Yes, yes. Again, I just -- it's just, quite frankly, just a really great management. And I don't mean just ourselves. I mean, our team over there just in terms of focusing, rightsizing the business, in terms of the revenue that was anticipated. And again, I think, starting to see the fruits of, I think London is the best example, where we walked away from some business that wasn't going to be profitable, built out a different digital network and we're reaping the benefits now of that.


And our final question comes from the line of Aaron Watts from Deutsche Bank.

Aaron Watts

Just 2 from me. One on the app. Any color in terms of the 104 million registered users on the uptake your getting with some of your streaming subscription offerings that you launched earlier this year. Just trying to think about monetizing that big user base.
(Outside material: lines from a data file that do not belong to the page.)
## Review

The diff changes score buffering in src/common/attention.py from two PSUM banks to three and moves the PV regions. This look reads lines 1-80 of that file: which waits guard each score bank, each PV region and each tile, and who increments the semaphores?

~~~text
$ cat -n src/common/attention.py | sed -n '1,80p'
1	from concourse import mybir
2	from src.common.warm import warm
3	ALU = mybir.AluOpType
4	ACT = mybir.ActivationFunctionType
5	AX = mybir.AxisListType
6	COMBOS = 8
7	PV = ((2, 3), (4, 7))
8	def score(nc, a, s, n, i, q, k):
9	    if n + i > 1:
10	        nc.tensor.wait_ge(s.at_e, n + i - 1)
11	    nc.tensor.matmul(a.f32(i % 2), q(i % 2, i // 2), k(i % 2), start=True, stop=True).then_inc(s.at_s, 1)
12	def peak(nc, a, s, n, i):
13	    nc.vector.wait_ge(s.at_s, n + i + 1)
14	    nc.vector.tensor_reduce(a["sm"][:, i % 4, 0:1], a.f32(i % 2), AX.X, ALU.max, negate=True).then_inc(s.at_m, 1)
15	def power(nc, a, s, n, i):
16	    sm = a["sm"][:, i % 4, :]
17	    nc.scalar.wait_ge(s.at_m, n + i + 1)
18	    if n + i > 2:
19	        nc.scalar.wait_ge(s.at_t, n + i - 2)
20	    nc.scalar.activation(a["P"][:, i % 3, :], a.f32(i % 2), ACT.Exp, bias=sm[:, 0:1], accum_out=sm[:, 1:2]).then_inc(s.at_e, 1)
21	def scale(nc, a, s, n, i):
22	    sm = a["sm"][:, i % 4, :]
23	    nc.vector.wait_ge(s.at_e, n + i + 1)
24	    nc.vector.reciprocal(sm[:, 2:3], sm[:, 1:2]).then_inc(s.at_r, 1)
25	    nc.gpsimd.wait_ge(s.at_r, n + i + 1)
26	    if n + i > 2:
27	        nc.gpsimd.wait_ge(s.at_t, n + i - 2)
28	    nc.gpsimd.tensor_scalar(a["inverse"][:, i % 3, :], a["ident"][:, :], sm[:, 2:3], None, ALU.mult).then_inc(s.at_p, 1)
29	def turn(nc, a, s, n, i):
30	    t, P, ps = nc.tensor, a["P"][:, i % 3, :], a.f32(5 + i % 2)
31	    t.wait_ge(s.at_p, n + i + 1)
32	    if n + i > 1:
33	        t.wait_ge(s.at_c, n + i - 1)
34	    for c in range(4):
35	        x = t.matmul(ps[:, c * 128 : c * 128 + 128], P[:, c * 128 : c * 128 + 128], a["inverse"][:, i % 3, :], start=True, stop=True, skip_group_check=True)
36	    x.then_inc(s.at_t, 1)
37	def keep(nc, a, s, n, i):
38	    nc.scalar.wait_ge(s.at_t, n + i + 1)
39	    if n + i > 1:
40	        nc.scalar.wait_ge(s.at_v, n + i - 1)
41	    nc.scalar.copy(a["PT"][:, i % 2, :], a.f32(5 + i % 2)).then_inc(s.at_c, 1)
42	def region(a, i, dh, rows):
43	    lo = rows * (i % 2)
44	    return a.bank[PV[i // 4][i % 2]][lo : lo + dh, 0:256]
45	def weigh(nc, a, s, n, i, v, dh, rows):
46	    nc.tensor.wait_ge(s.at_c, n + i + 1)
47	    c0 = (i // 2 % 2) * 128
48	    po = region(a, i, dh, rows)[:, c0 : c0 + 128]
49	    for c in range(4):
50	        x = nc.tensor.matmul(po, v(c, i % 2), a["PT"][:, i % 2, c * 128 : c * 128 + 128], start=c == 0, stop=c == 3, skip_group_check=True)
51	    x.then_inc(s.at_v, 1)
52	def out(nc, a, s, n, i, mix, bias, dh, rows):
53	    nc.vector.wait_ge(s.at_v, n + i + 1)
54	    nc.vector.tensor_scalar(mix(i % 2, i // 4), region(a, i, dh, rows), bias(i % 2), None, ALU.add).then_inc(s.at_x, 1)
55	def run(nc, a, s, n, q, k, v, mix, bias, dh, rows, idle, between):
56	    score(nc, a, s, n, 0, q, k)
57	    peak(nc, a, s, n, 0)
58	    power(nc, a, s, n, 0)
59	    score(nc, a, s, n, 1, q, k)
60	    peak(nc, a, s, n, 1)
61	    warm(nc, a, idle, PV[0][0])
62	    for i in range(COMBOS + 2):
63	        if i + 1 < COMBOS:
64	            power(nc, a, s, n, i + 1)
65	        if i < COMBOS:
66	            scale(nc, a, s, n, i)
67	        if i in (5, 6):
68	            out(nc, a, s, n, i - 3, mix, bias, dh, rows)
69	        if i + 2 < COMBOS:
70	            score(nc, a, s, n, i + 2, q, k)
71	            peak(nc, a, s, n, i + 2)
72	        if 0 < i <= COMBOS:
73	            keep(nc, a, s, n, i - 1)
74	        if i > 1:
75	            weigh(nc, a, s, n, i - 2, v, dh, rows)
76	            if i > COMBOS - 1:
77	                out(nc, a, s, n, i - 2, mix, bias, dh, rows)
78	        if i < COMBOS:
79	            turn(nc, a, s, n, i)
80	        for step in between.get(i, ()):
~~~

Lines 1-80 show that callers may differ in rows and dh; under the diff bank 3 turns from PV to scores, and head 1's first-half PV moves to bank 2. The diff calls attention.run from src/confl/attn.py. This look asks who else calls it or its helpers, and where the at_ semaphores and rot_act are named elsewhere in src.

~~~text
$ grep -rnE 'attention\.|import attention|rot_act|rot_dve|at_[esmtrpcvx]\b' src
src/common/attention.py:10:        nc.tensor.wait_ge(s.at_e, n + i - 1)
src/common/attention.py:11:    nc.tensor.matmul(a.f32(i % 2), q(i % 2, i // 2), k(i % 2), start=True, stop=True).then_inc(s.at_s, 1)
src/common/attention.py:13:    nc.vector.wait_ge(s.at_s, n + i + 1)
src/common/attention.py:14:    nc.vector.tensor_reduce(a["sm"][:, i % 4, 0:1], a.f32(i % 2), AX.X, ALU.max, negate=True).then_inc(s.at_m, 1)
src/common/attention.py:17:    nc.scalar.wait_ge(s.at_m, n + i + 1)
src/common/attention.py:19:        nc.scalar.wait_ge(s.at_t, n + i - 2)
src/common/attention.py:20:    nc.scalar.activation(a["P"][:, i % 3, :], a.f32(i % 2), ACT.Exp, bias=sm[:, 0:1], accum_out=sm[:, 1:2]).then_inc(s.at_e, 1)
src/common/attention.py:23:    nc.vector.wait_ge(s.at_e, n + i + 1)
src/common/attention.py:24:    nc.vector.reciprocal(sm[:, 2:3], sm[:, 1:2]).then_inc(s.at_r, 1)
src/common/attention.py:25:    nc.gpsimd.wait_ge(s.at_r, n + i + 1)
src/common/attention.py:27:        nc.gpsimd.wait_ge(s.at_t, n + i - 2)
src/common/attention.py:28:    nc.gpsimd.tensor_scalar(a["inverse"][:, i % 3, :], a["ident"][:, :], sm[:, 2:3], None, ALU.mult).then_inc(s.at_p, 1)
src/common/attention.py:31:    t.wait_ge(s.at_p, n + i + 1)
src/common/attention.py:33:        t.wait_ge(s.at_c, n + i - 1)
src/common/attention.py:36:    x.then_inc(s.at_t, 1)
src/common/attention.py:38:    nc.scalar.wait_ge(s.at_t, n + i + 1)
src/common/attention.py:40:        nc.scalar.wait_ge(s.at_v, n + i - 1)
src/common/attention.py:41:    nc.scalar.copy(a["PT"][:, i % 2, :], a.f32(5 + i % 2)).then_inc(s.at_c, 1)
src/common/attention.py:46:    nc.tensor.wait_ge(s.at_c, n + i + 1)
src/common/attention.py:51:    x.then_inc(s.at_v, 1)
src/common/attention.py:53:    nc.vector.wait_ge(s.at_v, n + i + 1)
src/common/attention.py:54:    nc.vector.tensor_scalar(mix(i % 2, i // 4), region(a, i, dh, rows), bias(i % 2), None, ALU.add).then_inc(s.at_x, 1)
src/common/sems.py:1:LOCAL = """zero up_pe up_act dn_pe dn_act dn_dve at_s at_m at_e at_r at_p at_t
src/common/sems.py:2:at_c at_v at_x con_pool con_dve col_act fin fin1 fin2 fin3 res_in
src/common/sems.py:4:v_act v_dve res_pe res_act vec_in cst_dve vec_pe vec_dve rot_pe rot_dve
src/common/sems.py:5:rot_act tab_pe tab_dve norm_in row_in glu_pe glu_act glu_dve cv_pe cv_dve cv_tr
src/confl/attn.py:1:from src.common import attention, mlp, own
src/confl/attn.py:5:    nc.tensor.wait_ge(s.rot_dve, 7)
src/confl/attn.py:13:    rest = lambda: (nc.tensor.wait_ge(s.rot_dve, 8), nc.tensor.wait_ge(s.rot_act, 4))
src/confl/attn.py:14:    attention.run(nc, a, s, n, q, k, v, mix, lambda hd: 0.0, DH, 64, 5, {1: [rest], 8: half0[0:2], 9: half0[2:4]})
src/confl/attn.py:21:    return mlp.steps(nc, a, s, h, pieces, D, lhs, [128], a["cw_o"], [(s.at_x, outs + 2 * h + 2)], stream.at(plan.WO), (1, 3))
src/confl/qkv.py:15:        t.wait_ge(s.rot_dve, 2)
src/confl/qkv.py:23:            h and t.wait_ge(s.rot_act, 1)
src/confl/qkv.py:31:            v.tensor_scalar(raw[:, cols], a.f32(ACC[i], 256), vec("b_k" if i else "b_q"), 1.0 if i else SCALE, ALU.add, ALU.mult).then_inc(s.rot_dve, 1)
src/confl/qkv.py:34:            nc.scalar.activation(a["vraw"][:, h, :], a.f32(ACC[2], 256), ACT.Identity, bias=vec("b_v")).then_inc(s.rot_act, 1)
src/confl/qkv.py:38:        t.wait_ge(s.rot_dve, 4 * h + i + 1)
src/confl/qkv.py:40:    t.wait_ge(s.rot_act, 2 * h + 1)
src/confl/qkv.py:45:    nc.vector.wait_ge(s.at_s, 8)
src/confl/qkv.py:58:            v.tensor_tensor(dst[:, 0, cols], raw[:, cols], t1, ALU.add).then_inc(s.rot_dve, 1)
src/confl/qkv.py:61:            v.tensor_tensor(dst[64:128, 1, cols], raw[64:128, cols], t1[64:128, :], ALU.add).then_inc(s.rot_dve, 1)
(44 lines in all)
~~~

And then Rich, secondly, I know this is a touch one, but any specific factors you can call out that you think dragged down on radio on an industry performance this year-to-date and caused it to be a little softer than you had initially thought? And any reason to be optimistic towards the tail end of this year into 2018 on why that can get a little better?

Robert Pittman

Sure. So a couple of things. Thanks for the question. Remember, just, again, just to level set on, and I think the question really relates to iHeartRadio Plus and iHeartRadio All Access, the way to think about this is it's a great example of how we can add additional products and value to our listeners by introducing new revenue streams. And so far, the performance is right in line with our expectation. And again, just go back to the theme of what I keep saying. Our job is to continue to invest to meet the needs of our advertisers and then we rent our consumers to our advertisers. That's what generates our advertising revenue. And therefore, we need to follow our consumers wherever they go.

The financial impact to us at this point is not significant. What's great about our 2 in-demand subscription services and what's so much different from our competitors is our business model is not entirely based on streaming service. This is an add-on, again, to meet the needs of our consumers. So we don't, we're seeing the detailed subscription numbers. And I'm going to say, we're not going to be the same thing financially and the financial back is not material, but we feel great about the service. In terms of ourselves and the industry. I really can't comment about the rest of the industry and their overall performance. What I can say is that I do think everything we're going to build out a multi-platform, we say those words all the time and you guys may get maybe not sick of hearing them, but say, okay.

Here he goes again, talking about multi-platform 21st century media entertainment company. But again, that's what we're doing, just constantly expand our offerings. And yes, I think, I'm not going to predict what advertising revenue is going to be, but I think we are still wildly under-monetized. Our ROI, as measured by Nielsen, is 6:1. So our advertisers continue to get great value. And if you look at where our growth is coming from, and again, it's outlined in the 10-Q, as of today, it's from the national platform. So we're getting lots of big, blue-chip advertisers in lots of different categories and continuing to drive our local business. So I think we have every reason to be optimistic because of the value proposition that we deliver to advertisers and the way we meet the needs of our consumers, our listeners.

Eileen Mclaughlin

All right. Thank you, everybody for participating in the call today. We really appreciate it. And as in the past, Brian and I will be available to take any calls today and tomorrow. Thank you.


Thank you. Ladies and gentlemen, that does conclude our conference for today. Thank you for your participation and for using AT&T Executive Teleconference. You may now disconnect.